Indicating micrometers are high precision tools used for inspection of parts. The micrometer is always mounted on a stand so that both hands are free to insert, inspect, and remove the machined parts.

Manufactured in French-speaking Switzerland, Etalon dial micrometers are indisputably the best quality micrometers. They can last a lifetime. Ask anyone who's ever owned one and you'll get nothing but raves.

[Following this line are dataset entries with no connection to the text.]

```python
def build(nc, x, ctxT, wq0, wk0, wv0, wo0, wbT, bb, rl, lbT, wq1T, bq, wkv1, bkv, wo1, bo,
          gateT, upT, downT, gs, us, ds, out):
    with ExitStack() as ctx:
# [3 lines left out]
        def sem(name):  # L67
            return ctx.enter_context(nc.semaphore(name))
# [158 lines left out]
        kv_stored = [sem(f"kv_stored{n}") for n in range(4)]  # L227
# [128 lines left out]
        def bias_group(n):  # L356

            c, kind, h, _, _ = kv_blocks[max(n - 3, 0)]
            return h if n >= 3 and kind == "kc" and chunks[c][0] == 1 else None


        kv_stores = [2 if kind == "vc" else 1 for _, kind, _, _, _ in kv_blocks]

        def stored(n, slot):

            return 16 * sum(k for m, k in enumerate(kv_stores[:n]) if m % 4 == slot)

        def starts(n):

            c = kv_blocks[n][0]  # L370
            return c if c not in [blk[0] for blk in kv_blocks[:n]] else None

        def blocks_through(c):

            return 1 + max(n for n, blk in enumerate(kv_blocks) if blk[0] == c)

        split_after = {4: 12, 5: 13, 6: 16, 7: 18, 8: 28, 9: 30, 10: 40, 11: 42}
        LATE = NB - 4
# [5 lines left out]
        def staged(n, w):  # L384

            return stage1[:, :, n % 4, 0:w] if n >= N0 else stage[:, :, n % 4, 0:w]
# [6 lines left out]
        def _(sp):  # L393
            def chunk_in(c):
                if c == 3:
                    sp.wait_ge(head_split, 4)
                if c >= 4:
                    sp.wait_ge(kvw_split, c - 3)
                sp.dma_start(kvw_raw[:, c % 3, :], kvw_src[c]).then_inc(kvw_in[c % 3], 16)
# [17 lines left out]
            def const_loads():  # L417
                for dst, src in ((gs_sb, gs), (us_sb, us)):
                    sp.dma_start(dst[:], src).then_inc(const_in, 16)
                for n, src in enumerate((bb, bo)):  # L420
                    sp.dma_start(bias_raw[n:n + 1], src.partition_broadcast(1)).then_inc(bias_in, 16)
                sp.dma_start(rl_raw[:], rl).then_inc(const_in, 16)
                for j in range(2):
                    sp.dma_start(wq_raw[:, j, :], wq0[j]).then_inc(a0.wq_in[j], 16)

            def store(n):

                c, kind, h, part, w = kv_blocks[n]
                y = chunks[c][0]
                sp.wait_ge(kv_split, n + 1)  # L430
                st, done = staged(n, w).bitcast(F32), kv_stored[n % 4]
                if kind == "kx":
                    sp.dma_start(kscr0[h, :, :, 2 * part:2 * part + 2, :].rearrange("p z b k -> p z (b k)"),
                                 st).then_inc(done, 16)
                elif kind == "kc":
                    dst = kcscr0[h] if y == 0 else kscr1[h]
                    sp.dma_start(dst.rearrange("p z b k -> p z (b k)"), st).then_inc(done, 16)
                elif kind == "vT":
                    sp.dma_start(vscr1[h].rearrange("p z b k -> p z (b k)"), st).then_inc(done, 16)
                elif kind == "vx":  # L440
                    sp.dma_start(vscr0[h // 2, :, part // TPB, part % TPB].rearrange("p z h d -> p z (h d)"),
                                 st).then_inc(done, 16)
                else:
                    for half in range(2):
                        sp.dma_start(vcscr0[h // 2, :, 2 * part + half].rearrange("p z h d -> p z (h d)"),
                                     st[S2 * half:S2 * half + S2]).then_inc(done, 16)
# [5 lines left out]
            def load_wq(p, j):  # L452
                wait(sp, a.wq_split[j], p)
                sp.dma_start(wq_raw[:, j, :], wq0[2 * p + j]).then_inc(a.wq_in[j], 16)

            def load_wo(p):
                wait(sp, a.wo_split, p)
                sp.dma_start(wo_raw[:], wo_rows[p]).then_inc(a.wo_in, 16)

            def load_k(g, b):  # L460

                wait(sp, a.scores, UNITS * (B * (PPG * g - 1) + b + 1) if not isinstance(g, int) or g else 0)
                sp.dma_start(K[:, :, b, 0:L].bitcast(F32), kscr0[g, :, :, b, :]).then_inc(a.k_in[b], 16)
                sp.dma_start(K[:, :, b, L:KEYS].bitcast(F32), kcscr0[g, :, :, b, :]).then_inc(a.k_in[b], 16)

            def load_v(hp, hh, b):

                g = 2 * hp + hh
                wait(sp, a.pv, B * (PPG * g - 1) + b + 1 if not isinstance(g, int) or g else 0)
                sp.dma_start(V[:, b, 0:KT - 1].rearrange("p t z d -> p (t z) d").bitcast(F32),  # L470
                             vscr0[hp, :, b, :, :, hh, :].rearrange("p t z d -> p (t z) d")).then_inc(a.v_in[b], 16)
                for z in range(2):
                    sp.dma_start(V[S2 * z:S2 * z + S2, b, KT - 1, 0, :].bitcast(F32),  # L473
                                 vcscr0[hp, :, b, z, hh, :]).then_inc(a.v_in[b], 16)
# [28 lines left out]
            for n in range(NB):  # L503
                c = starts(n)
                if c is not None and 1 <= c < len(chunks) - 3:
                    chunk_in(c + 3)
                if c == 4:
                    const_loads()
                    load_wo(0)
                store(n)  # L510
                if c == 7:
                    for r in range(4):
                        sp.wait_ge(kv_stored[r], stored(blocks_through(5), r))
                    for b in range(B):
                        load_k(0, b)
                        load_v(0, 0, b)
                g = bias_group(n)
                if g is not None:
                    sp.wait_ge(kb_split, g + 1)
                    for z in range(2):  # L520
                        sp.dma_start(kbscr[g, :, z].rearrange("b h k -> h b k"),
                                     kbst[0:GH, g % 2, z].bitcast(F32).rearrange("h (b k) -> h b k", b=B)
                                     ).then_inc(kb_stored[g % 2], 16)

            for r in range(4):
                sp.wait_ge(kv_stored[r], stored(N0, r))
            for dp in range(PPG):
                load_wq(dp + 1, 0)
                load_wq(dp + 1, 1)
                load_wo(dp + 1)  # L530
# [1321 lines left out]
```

The indicating micrometer (aka dial micrometer and super mike) features a movable anvil (on the left, below) which is retracted by pushing the button on the far left. The spindle on the right is operated like any micrometer. When you use it to set the required dimension, and lock it in place, you will be able to make parts comparisons using the dial (.0001" or .00005" and 0.002 mm or 0.001 mm). The hand (needle) will show deviations. On the .00005" dial, there are graduations to .001" in either direction. The anvil diameter is 6.5 mm.


Etalon 0-1" range shown above.

These models have an improved spindle locking device which won't wear out like the old ones. Replaceable red and blue tolerance markers are adjustable and the dial can be rotated for fine adjustments. A built-in adjustable part support (also shown above) allows you to keep small parts at the right height, or it can be removed if it's in the way. This part support is not available with the pin-anvil model.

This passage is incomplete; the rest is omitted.